И тут я получаю ответ, данный строгим, спокойным, ледяным тоном:
– Иногда сон – это просто сон.
Вот эта холодность и отстраненность, а еще сами слова, ставят все на свои места.
Все это было просто дурацким сном. О чем могла бы догадаться сама.
– Урод! – зло шиплю на него и бью по лицу.
На бледной коже тут же остается алый след от моей ладони.
– Да, – тихо и спокойно подтверждает он и я поворачиваюсь к нему спиной, дохожу до своей кровати и ложусь в постель прямо в халате.
И только закрыв глаза, задумываюсь о том, почему он испугался, и как можно в страхе так спокойно и уверенно признать, что «иногда сон – это просто сон». Чего он испугался?
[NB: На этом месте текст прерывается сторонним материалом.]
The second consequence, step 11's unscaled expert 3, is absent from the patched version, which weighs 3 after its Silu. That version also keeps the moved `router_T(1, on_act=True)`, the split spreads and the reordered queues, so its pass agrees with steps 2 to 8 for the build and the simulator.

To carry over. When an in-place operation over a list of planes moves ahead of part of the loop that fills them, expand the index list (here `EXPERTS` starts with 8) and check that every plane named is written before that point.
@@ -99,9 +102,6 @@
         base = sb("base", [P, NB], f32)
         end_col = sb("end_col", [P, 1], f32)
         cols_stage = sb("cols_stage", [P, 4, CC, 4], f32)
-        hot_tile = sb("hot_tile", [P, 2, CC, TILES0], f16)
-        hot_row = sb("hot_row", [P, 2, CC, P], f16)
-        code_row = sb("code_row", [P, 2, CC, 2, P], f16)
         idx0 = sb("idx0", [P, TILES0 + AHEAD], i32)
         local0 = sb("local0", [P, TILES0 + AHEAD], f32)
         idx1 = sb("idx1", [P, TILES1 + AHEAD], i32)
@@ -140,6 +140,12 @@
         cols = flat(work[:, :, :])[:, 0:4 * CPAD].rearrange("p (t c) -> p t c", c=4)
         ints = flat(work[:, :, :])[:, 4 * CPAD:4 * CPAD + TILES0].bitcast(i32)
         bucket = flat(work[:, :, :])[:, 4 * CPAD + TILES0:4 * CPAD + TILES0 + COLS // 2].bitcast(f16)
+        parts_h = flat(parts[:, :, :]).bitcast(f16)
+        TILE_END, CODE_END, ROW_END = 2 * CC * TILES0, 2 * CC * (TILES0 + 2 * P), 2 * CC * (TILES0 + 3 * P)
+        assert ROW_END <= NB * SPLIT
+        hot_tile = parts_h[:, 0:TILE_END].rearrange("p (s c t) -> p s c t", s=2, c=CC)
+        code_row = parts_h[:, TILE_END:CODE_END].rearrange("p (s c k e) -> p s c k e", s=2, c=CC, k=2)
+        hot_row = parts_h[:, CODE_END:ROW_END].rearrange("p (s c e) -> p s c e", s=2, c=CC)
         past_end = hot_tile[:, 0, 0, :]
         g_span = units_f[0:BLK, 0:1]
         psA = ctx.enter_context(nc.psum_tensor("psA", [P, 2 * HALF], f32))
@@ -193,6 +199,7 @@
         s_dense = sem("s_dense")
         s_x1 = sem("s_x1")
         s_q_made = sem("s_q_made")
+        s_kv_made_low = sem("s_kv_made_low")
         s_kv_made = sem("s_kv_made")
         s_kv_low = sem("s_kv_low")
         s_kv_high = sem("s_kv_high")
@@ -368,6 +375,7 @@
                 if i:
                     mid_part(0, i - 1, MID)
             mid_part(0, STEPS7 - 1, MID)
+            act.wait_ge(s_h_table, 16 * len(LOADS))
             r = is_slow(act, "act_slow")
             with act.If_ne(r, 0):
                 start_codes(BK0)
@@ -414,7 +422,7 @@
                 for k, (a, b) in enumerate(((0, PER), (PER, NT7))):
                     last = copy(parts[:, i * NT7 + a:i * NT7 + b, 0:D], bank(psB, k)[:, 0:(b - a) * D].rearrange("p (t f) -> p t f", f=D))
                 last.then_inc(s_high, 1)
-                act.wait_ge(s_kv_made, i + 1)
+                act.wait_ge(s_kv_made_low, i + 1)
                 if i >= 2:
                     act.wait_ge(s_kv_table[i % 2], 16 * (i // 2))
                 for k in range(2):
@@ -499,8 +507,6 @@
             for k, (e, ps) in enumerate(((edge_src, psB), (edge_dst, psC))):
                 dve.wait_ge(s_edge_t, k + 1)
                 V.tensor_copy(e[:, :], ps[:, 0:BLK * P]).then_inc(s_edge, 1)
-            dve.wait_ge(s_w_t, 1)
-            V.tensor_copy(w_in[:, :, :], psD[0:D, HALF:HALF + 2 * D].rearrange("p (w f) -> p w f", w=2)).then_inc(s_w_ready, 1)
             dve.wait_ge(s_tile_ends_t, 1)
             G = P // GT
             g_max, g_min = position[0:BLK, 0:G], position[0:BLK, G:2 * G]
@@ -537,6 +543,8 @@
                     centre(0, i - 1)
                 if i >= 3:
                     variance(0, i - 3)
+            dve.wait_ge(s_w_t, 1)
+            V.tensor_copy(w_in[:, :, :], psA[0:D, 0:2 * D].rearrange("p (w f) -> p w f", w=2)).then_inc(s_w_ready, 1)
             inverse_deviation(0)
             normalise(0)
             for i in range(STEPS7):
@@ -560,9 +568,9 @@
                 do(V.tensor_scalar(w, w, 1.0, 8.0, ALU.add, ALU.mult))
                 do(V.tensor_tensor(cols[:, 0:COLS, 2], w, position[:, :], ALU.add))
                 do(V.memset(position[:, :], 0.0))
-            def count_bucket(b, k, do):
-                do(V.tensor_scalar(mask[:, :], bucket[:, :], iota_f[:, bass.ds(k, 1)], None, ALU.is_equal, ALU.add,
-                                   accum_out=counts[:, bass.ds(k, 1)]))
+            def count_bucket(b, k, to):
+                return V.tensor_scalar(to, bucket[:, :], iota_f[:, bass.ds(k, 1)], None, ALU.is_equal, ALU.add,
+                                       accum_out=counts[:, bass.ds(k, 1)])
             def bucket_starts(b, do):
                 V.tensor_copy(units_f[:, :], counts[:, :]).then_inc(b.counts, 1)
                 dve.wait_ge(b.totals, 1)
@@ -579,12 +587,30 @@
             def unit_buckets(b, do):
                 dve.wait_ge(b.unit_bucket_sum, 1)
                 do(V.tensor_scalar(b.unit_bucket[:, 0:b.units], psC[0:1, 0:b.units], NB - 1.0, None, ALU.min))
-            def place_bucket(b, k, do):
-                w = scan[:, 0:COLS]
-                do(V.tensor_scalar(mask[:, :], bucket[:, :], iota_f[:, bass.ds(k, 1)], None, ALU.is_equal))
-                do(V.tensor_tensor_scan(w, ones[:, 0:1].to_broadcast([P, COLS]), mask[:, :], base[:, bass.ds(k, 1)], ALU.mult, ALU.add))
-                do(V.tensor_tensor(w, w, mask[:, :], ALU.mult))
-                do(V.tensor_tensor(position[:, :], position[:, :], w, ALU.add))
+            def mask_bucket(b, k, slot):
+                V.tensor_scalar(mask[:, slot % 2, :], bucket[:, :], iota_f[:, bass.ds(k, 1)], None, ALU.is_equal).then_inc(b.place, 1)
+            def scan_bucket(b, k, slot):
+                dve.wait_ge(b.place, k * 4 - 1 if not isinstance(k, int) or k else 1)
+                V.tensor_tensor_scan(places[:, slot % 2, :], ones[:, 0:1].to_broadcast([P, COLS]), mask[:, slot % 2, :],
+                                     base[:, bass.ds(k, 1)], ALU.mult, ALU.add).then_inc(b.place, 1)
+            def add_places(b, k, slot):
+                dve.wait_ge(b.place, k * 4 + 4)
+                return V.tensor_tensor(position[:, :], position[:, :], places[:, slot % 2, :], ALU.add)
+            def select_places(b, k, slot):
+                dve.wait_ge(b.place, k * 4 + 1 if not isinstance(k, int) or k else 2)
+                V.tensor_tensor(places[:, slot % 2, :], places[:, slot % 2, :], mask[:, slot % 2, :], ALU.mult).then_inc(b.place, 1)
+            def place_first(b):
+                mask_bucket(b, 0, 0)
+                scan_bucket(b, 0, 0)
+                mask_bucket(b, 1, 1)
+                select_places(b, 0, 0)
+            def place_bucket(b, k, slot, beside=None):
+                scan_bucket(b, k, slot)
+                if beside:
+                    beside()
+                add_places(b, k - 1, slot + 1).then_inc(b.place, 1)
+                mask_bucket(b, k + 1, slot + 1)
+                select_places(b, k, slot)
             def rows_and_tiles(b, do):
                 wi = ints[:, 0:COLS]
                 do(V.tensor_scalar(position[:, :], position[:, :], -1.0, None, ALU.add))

Может, такая ночь действительно была, но все было совсем не романтично, а грубо и по принуждению?
Резко встаю и подхожу к нему снова.
– Да, иногда сон – это просто сон. Но твоя реакция доказывает обратное. Дело в том, что я не вспомнила, что там в действительности было? Увез меня ночью на пригорок у Волги и, что? Брал меня силой?
А в ответ тишина.
– Отвечай, падаль! Ты там насиловал меня, да? А мне приснилась эдакая идиллия. На деле же все было не так. Грубо, грязно, омерзительно? Я плакала и просила тебя перестать? А ты напоминал мне, что я тебе должна?
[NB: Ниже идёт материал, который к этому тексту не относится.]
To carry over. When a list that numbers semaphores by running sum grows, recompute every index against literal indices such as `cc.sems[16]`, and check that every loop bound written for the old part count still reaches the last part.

Он накрылся одеялом с головой, как до этого я. Вцепляюсь руками в одеяло и изо всех сил тяну его на себя.
– Отвечай!
– Не было ничего, не было ничего, не было ничего, – твердит он отчаянно, лежа на животе и уткнувшись носом в подушку. – Не было ничего.
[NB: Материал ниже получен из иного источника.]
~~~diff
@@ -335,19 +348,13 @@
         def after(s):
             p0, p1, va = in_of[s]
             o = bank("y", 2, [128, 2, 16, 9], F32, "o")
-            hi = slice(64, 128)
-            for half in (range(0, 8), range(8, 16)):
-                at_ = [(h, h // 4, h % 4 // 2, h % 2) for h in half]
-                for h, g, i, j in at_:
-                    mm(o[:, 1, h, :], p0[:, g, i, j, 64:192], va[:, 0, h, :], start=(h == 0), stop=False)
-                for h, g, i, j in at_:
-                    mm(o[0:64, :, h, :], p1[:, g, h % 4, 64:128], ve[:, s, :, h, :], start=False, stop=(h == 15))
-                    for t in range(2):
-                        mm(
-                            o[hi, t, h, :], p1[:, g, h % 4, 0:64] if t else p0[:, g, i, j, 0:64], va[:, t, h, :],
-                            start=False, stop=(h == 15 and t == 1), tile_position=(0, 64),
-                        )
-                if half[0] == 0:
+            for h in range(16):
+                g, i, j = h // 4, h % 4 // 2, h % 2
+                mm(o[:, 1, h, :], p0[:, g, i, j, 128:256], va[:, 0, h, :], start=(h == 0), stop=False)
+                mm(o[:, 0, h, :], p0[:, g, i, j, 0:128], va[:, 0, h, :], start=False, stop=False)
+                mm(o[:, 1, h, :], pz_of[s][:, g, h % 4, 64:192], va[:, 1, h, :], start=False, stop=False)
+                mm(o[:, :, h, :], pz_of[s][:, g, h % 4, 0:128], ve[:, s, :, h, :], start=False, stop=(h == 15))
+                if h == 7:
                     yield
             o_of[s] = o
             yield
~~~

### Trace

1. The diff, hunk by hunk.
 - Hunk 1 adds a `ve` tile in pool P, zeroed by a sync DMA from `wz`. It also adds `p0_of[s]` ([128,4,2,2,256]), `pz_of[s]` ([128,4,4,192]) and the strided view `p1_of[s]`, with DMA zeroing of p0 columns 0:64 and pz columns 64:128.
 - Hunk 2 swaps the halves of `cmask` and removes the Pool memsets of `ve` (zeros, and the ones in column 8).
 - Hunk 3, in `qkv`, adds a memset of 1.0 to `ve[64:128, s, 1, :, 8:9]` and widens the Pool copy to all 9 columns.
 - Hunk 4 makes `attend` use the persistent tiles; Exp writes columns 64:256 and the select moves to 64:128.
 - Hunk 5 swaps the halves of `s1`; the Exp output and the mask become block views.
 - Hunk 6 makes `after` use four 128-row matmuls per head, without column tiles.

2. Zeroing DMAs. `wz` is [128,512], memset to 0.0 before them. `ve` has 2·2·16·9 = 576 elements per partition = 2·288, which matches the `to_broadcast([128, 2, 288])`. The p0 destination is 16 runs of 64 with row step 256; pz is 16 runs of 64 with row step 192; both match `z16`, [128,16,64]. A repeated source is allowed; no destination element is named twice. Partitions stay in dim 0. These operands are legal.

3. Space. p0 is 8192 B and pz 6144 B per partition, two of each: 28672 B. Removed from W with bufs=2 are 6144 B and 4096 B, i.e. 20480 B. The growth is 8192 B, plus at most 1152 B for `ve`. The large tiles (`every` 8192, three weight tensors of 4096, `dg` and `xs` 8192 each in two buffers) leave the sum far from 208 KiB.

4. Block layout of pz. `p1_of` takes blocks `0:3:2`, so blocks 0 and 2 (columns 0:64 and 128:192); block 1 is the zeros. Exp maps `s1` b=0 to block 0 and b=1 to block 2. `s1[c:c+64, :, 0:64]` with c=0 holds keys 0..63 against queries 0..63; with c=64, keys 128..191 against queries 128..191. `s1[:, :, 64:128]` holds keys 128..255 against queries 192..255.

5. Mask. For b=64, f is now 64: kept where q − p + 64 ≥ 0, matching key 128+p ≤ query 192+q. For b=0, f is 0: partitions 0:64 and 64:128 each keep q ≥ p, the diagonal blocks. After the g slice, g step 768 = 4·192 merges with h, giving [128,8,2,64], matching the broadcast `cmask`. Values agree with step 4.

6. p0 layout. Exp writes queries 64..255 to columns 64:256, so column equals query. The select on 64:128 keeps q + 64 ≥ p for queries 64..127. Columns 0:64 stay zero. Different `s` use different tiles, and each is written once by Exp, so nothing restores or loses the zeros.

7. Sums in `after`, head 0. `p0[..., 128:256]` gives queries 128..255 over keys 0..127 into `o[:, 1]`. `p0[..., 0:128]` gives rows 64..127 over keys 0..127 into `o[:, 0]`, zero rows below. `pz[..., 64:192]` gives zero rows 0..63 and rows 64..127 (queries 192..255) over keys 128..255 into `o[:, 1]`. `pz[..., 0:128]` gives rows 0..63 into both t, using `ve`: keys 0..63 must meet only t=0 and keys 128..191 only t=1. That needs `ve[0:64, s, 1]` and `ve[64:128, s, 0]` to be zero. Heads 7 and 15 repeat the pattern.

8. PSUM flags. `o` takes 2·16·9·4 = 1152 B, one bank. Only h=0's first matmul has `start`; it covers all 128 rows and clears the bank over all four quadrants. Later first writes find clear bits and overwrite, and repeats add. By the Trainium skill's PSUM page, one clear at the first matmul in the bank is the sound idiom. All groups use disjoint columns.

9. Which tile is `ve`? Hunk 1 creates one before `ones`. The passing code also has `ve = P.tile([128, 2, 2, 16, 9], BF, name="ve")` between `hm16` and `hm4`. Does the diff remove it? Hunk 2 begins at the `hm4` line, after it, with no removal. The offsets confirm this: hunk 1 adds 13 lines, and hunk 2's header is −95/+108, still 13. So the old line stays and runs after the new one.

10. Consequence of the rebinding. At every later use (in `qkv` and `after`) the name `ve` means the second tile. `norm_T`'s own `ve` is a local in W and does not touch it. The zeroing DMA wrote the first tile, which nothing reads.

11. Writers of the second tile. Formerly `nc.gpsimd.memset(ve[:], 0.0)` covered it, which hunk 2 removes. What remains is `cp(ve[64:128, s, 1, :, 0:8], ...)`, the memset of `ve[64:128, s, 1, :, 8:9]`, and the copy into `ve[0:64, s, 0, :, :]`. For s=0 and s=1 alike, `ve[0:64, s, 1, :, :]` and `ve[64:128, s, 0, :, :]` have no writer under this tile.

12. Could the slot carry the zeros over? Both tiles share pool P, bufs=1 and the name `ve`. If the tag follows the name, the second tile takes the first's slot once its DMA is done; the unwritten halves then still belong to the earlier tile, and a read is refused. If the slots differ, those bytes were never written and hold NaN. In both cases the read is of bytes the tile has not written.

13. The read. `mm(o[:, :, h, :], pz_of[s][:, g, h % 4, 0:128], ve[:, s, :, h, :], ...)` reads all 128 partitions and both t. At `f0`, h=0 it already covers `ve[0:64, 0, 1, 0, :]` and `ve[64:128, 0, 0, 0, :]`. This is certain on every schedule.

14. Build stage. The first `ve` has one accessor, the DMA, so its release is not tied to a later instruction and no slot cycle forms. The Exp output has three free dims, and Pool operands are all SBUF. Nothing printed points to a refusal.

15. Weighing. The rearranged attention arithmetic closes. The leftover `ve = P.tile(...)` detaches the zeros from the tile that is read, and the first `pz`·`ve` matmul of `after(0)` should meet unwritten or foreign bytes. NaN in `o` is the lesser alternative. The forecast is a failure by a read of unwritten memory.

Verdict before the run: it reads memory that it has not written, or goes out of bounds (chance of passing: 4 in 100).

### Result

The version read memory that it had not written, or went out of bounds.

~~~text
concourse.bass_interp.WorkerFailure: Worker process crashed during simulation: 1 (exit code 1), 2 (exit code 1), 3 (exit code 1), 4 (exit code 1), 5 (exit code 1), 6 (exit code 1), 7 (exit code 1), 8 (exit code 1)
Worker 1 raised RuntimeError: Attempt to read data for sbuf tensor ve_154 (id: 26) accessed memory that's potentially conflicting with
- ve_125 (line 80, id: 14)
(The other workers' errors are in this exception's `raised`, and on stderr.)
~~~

Желание продолжать допрос резко сошло на нет. Теперь хочется просто пойти назад и еще пару часов поспать. Что я и делаю.
Только загадка так и осталась неразгаданной.
Потому что в его поведении явный раскосяк.
Ну да ладно, я подумаю об этом… позже, после завтрака, или днем, после обеда, или вечером, после ужина. Или подумаю об этом завтра. А лучше вообще никогда больше не буду об этом думать. Потому что я уже на свободе.
***
Просыпаюсь во второй раз уже около полудня.
На наручных часах время одиннадцать-сорок, я такого даже до рабства не позволяла себе никогда.
Желудок голодно урчит, а я помню сказанное им вчера: тут не кормят.
Одеваюсь, благо на улице тепло, лето.
– Эй ты, мне деньги нужны, я есть хочу.
– Там.
Из-под одеяла высовывается голая мужская рука и указывает в сторону стола, на котором стоит его портмоне.
– Сколько мне можно взять?
– Сколько хочешь…
– Я серьезно.
– Я тоже.
– Ладно, как скажешь.
Подхожу к столу, роюсь в портмоне.
Внутри ровными рядами лежат пачки денег, в каждой наверное по сто тысяч. Всего десять пачек. Миллион рублей. Офигеть… в свое время именно из-за такой суммы я попала в рабство на десять лет.